After the match, Bret soaks in the … kind of adulation of the crowd. A lot of people still like him at this point. When that proves to not be enough, Bret starts attacking an unconscious man, and that’s the moment everything changes. That’s the pro graps Siege Perilous. Ken Shamrock has to throw Bret off of Austin and more or less say to the crowd, “THIS GUY NEEDS TO GET HIS ASS KICKED FOR DOING THIS.” Bret backs down, because even he’s not sure where his head’s at, and he leaves with a new perspective on why he does what he does.

A referee tries to help Austin to his feet, so Austin hits him with a Stunner. The crowd goes wild. Even the defeated, barely operable man is so indignant and proud and stubborn and violent that even his empty shell of a body won’t stop resisting and fighting. The crowd chants “Austin, Austin, Austin” for the first time, but not the last. Austin leaves under his own power, on his own two feet. A hero is born. A flawed, fucked-up hero. The one we’d been looking for.

I don’t give star ratings because I gave all my stars to this.

Worst: And Now, The Opposite Of That

From our ranking of the (at the time) 29 WrestleMania main-events:

When you think of “WrestleMania 13,” what do you think of? If you’re like 100% of the wrestling-loving population, you think of Stone Cold Steve Austin bloody, screaming, refusing to give up in Bret Hart’s Sharpshooter and making himself a hero. You probably don’t think about Sid vs. The Undertaker, a No DQ match full of throat grabbing and punches to the stomach. I’m of the minority belief that The Undertaker didn’t have a truly good match until he became a biker.

I’m not totally sure why Sid main-evented TWO WrestleManias, but neither is a match you’d want to watch. At least the Taker match is better than the Hogan one, and its finish is only 3/4 as stupid: Bret Hart was unhappy that Sid had cost him the WWF Championship and the Austin match had turned Hart heel, so he interfered a bunch, got powerbombed and came back to basically stunner Sid on the top rope, allowing Undertaker to throw on a Tombstone and win. I had 100% forgotten about Hart’s involvement until I rewatched the match for the sake of this list, so.
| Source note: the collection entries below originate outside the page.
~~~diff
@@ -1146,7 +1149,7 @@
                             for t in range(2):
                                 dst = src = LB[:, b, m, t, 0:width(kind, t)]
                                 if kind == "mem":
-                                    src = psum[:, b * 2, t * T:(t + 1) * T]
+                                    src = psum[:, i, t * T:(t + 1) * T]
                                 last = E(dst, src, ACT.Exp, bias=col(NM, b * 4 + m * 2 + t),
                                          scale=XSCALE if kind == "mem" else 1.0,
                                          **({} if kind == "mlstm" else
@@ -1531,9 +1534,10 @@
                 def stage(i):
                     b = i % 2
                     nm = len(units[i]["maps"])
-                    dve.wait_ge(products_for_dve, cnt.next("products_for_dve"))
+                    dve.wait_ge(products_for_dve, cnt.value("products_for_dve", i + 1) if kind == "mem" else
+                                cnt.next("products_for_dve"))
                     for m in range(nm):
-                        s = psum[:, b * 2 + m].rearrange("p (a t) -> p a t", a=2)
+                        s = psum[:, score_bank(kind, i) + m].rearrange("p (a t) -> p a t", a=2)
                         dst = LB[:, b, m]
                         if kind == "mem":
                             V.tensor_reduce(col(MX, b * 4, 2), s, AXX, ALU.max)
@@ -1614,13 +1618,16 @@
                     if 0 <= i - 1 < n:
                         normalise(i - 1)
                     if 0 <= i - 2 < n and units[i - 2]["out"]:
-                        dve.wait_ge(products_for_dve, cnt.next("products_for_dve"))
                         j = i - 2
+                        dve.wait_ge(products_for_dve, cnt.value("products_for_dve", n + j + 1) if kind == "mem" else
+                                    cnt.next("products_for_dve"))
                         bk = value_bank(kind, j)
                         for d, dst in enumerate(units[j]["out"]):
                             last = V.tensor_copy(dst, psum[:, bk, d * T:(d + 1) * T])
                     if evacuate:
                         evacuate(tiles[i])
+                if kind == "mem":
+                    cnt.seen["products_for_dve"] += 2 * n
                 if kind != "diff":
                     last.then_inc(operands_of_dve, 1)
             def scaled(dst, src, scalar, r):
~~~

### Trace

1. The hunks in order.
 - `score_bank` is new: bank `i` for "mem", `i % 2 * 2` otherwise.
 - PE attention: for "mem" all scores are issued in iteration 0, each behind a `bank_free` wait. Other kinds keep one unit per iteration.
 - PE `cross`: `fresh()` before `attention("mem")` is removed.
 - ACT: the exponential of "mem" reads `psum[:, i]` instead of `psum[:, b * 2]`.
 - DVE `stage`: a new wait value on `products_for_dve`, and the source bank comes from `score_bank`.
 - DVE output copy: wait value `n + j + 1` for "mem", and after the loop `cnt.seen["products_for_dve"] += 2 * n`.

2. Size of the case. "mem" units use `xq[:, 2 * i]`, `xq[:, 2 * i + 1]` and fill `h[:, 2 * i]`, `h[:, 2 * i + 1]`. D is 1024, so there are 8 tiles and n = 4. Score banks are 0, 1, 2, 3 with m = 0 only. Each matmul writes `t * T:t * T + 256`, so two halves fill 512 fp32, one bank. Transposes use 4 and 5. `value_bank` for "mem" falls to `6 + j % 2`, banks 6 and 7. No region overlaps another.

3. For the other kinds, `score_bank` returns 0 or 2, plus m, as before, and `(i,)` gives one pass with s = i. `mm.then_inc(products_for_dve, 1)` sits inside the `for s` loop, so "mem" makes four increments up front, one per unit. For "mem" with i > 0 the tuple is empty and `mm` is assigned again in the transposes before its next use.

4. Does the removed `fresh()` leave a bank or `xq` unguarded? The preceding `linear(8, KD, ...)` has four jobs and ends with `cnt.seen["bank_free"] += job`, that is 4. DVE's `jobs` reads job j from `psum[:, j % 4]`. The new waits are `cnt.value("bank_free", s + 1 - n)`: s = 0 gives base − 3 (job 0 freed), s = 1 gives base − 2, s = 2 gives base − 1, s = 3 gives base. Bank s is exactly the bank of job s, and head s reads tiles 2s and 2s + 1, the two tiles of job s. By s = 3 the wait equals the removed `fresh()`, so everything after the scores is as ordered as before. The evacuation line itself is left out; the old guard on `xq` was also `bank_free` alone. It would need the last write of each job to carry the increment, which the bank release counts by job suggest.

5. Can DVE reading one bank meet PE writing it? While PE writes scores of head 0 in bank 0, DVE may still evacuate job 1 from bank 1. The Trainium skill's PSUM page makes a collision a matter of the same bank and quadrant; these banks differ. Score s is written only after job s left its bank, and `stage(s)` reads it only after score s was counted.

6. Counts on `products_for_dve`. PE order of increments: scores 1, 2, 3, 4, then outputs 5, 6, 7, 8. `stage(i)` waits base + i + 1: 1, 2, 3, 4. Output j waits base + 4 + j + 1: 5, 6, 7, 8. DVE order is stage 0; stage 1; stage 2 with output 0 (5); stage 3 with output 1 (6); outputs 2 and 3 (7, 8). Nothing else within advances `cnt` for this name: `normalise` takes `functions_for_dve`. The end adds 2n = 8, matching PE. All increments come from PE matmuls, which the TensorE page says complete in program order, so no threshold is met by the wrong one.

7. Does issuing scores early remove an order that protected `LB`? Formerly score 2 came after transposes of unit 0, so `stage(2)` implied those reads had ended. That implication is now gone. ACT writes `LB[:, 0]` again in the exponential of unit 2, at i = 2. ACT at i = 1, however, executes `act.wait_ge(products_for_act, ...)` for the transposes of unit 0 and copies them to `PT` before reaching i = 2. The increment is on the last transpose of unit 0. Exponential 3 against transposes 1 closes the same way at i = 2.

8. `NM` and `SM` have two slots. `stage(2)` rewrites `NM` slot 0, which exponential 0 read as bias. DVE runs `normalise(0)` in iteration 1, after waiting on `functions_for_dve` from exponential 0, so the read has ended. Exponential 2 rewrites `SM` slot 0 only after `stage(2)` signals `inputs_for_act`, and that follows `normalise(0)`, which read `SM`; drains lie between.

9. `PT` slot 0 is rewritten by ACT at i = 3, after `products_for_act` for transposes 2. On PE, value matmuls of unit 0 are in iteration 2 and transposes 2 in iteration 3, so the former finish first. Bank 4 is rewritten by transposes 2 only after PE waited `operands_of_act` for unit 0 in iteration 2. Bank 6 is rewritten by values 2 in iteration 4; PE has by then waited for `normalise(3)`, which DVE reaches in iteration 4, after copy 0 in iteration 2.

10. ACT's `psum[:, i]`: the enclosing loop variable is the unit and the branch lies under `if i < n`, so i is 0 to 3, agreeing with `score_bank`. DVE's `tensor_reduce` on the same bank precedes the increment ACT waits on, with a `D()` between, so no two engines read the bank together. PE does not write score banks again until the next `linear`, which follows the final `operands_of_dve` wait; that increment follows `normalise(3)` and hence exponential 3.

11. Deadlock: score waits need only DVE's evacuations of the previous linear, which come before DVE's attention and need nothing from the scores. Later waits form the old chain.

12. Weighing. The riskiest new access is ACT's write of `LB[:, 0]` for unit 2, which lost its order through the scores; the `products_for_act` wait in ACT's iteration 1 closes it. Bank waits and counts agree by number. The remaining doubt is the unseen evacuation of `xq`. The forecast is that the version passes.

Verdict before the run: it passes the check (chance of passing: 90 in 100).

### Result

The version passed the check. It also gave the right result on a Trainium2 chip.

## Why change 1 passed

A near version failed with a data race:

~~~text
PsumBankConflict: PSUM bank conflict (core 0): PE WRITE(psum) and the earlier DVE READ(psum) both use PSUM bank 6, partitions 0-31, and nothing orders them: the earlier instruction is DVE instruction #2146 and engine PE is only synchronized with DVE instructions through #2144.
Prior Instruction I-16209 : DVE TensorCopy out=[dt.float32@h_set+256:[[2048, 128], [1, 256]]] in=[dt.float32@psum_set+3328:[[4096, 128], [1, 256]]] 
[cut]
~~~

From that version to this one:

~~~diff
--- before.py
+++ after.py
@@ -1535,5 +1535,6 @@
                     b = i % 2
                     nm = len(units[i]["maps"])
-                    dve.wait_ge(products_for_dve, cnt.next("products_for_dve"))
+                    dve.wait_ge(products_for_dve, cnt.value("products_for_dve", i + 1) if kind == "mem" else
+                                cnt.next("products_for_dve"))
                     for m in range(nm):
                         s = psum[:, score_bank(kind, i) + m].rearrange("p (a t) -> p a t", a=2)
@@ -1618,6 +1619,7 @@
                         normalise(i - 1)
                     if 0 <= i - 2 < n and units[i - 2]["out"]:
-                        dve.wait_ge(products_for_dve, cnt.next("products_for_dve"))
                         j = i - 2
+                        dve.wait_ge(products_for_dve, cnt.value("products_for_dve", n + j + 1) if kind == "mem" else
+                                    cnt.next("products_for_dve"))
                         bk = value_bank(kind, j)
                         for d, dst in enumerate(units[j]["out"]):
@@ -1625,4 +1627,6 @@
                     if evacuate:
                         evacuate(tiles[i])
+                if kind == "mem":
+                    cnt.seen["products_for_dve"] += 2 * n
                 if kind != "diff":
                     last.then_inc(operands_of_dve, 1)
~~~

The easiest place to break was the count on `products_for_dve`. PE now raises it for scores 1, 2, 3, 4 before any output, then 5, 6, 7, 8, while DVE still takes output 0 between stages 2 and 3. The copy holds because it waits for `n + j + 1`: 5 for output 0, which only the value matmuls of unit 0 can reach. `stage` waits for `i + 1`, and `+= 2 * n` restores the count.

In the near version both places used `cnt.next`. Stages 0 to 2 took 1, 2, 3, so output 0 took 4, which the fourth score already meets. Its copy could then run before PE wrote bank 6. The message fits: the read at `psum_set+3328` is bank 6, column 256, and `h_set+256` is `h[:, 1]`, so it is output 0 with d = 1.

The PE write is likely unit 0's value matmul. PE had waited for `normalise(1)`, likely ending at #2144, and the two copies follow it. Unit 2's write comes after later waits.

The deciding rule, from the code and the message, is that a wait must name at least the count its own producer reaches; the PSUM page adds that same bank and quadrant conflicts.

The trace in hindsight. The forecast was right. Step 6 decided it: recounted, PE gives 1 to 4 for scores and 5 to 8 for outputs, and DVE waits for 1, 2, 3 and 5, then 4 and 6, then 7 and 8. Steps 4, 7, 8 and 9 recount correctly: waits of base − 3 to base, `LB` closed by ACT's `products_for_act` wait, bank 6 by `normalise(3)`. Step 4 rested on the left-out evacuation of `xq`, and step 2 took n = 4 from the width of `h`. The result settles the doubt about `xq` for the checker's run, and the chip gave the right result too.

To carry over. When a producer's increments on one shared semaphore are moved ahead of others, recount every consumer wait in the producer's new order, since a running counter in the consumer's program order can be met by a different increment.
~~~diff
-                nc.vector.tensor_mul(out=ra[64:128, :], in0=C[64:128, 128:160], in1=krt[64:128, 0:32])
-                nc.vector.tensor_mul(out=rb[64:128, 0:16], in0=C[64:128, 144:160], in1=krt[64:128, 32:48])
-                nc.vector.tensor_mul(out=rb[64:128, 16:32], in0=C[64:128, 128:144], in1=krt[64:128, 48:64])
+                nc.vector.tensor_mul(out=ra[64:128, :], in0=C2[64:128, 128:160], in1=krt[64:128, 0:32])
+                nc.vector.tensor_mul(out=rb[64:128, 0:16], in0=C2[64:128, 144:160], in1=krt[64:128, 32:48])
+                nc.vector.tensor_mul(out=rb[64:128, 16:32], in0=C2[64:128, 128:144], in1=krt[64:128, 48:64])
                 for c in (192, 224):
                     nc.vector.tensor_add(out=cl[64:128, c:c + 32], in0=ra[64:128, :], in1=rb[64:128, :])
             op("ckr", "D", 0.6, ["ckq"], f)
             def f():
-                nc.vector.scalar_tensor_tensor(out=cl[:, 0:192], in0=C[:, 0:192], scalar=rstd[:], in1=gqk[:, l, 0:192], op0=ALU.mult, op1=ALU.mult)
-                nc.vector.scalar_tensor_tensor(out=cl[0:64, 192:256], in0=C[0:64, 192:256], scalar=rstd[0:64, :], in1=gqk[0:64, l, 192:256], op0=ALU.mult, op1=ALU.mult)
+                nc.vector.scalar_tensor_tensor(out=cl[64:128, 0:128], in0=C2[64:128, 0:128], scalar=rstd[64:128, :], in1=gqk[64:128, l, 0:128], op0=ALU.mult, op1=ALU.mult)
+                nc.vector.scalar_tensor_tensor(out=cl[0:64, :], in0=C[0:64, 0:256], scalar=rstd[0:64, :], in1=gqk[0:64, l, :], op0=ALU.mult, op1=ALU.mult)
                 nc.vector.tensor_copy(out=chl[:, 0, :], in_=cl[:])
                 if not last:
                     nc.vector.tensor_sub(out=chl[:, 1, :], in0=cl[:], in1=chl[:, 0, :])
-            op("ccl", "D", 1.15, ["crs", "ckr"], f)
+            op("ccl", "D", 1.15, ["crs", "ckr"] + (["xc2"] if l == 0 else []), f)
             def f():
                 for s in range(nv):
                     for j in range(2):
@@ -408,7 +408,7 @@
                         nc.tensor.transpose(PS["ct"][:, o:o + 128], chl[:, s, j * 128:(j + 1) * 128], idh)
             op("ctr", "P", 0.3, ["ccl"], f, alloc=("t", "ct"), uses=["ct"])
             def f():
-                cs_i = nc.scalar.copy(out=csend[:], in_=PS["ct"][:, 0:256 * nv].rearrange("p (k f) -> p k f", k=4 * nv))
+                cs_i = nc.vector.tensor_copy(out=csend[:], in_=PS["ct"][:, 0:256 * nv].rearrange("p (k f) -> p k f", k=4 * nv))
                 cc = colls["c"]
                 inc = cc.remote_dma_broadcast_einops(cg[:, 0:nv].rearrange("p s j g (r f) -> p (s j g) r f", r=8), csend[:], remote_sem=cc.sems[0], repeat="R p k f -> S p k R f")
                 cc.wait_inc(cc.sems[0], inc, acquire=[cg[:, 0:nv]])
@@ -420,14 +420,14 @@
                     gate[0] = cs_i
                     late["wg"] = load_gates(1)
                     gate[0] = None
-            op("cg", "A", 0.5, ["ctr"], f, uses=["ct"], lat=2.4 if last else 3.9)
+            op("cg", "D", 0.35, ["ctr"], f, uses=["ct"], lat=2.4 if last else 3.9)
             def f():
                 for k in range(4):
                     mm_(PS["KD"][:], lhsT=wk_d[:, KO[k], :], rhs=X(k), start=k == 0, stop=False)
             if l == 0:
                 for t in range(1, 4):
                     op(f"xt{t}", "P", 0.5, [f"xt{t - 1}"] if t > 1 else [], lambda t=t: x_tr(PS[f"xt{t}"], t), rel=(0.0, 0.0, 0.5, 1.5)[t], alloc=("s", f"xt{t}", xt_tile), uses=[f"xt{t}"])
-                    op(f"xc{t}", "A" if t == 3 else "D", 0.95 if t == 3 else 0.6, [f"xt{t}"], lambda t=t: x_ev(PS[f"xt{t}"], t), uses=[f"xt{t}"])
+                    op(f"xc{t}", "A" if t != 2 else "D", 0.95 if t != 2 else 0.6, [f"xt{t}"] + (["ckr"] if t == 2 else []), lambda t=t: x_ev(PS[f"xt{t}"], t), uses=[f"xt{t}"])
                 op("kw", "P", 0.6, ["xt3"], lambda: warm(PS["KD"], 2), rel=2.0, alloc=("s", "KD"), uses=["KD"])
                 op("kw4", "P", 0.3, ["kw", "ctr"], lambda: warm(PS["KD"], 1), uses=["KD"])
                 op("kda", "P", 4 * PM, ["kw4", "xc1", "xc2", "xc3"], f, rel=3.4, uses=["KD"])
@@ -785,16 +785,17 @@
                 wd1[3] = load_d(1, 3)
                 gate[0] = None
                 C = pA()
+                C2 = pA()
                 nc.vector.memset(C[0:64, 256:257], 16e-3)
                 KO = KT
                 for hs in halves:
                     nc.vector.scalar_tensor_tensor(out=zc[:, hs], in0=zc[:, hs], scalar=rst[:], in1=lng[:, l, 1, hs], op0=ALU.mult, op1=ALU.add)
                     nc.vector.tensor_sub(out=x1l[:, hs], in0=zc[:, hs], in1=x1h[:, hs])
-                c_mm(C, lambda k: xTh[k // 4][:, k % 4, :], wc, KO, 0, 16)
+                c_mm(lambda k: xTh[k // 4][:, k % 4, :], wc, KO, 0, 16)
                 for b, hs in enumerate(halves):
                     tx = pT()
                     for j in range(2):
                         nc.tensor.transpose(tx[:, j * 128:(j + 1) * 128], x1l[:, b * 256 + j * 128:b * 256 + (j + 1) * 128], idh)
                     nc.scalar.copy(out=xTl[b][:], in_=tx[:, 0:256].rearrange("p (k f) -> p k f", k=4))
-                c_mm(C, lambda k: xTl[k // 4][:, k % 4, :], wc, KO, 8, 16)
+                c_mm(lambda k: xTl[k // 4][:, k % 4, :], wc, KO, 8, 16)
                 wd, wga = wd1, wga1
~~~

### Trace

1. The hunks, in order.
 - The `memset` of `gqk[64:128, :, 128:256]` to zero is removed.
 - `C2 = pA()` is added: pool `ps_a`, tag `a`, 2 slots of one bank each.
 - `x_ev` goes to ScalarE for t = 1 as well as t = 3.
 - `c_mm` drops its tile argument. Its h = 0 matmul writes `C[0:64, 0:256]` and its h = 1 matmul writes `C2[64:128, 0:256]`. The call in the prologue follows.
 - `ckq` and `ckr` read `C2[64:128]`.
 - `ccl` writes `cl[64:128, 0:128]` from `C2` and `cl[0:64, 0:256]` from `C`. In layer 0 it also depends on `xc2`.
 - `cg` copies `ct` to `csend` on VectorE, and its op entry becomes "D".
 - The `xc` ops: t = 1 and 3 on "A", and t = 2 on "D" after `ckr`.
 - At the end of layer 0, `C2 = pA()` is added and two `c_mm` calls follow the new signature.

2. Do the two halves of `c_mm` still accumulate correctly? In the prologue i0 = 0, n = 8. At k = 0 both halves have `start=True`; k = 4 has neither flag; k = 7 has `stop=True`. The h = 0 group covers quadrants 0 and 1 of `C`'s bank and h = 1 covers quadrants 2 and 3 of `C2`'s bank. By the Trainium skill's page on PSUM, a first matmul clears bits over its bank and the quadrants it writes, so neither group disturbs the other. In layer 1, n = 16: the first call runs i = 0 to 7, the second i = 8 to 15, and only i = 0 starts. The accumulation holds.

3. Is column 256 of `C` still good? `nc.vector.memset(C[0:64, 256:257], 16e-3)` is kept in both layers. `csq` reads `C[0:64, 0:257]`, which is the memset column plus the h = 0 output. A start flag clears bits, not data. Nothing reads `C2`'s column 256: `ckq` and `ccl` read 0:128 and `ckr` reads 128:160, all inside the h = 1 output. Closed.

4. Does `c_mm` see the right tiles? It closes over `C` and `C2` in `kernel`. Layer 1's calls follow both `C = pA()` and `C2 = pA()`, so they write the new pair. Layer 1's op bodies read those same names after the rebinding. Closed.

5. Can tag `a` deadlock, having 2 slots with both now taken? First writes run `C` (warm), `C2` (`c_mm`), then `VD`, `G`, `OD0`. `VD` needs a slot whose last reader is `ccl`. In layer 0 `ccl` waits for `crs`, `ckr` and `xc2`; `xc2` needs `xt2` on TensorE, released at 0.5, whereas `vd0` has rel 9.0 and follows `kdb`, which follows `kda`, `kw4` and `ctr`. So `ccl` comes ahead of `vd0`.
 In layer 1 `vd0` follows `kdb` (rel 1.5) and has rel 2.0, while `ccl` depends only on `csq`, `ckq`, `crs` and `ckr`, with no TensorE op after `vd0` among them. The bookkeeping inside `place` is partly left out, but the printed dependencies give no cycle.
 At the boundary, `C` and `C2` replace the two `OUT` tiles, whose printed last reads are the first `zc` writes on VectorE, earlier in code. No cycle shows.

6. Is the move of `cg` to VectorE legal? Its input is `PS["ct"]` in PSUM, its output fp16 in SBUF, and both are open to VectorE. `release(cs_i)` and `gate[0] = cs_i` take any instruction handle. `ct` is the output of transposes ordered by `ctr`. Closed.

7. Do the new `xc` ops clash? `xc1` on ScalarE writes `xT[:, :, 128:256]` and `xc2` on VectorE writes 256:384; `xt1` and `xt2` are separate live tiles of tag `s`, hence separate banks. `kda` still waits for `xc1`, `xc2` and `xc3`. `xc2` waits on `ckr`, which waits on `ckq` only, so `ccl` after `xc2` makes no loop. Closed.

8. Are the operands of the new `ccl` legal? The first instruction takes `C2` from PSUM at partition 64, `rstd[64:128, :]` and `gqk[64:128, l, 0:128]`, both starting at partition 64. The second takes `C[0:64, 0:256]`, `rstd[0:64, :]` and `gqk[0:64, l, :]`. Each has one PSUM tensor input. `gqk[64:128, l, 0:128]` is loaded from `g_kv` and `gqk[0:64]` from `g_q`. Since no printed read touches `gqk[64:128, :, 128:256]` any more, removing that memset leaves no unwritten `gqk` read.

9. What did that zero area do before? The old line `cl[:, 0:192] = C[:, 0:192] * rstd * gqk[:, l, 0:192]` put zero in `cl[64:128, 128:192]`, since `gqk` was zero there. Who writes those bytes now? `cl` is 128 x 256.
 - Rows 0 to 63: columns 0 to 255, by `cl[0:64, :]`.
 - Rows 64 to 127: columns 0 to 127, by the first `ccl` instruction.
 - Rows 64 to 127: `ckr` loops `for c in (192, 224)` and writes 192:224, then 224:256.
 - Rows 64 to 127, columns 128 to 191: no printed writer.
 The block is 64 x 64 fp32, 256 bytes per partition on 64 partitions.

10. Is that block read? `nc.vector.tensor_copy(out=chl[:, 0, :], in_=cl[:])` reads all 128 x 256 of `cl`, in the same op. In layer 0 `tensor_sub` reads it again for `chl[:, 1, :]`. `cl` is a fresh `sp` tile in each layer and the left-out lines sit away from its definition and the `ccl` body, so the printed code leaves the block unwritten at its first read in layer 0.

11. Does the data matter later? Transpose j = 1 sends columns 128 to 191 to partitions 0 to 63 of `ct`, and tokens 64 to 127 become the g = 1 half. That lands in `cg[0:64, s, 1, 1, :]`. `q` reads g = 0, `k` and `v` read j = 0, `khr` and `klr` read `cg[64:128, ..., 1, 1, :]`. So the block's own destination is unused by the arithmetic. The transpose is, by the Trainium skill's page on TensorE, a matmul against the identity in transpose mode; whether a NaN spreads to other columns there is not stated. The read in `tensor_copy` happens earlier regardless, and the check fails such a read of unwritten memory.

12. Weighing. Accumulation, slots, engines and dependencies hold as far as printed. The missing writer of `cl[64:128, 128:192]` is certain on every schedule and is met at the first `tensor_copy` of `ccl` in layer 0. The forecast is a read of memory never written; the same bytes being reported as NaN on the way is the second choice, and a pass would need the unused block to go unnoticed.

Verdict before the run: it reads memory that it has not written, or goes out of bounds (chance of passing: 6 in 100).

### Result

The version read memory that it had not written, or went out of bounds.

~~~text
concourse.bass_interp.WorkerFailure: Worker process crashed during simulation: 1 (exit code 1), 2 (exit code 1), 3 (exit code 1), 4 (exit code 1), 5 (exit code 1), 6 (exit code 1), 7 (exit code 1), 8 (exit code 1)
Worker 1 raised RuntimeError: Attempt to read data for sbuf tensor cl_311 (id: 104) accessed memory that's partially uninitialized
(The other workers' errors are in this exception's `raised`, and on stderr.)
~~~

What a pile. The result is good — The Undertaker is the champion, which means Sid isn’t but also Shawn Michaels still isn’t, which clears up the main-event scene for a while and lets things get comfortable through SummerSlam — but everything else about it isn’t.

And … well, that’s WrestleMania 13. The powerful, beautiful soliloquy of Bret Hart vs. Stone Cold Steve Austin, surrounded by those garbage towers from Wall-E. Seriously, when the second best thing on your show is Ahmed Johnson in sadomasochistic shoulderpads, you know there’s a drop-off.

But hey, the fuse of the rocket that is the Austin Era has been lit. Here we go.